Robert Nicholson 2012-08-19, 16:46
Michael Segel 2012-08-19, 21:49
Lance Norskog 2012-08-20, 00:43
Russell Jurney 2012-08-20, 01:31
Lance Norskog 2012-08-20, 01:57
Ted Dunning 2012-08-20, 02:13
Russell Jurney 2012-08-19, 17:27
To add to Russell's answer:
If real-time processing of events is required, you might want to use a
stream-processing system like Apache S4 or Twitter's Storm.
On Sun, Aug 19, 2012 at 10:27 AM, Russell Jurney
> The model with Hadoop would be to aggregate and write your events to
> The Hadoop Distributed FileSystem, and then process them with
> scheduled batch jobs via Hadoop MapReduce. If your requirements can
> include some latency - then Hadoop can work for you. Depending on your
> processing, you can schedule jobs down to say... every hour, half hour
> or fifteen minutes? I'm not aware or anyone scheduling jobs more
> frequently than that, but they may be. Chime in if you are.

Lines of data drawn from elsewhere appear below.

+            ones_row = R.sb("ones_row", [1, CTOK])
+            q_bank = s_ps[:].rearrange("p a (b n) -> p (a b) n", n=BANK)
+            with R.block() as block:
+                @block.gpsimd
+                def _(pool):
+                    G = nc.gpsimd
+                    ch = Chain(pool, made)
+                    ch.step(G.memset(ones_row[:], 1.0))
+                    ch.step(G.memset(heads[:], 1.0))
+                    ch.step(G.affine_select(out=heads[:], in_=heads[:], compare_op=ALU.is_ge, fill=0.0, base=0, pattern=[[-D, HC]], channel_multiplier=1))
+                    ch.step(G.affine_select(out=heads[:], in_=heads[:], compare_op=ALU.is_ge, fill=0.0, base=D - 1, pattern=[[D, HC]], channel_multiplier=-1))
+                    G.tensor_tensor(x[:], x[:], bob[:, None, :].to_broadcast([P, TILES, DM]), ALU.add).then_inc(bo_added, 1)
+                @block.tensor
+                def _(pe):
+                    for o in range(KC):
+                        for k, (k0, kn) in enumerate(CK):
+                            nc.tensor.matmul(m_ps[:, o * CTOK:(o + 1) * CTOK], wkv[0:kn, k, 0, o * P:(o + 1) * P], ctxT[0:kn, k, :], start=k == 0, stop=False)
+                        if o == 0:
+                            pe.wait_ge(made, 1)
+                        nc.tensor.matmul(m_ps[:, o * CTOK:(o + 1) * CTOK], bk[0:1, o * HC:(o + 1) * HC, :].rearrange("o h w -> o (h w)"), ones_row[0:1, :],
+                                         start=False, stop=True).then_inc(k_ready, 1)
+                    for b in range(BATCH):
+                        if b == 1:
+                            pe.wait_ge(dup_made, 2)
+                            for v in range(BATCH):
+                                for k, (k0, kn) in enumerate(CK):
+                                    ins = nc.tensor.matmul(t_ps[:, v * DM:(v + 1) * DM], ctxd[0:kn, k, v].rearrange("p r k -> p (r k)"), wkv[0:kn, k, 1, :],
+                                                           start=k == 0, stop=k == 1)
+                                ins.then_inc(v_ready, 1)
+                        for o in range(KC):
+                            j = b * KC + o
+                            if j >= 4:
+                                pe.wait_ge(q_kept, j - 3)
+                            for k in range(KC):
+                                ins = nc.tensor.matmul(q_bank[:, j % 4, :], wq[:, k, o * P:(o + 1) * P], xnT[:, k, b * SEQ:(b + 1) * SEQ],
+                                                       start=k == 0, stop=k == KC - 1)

> For getting events to HDFS, look at Flume, Kafka and Scribe. For
> processing events, look at Pig, HIVE and Cascading. For scheduling
> jobs look at Oozie and Azkaban.
> Russell Jurney http://datasyndrome.com
> On Aug 19, 2012, at 9:47 AM, Robert Nicholson
> <[EMAIL PROTECTED]> wrote:
> > We have an application or a series of applications that listen to
> incoming feeds they then distribute this data in XML form to a number of
> queues. Another set of processes listen to these queues and process the
> messages. Order of processing is important in so far as related messages
> need to be processed in sequence hence today all related messages go to the
> same queue and are processed by the same queue consumer.
> > The idea would be replace the use of MQ with some kind of reliable
> distributed dispatch. Does Hadoop provide that?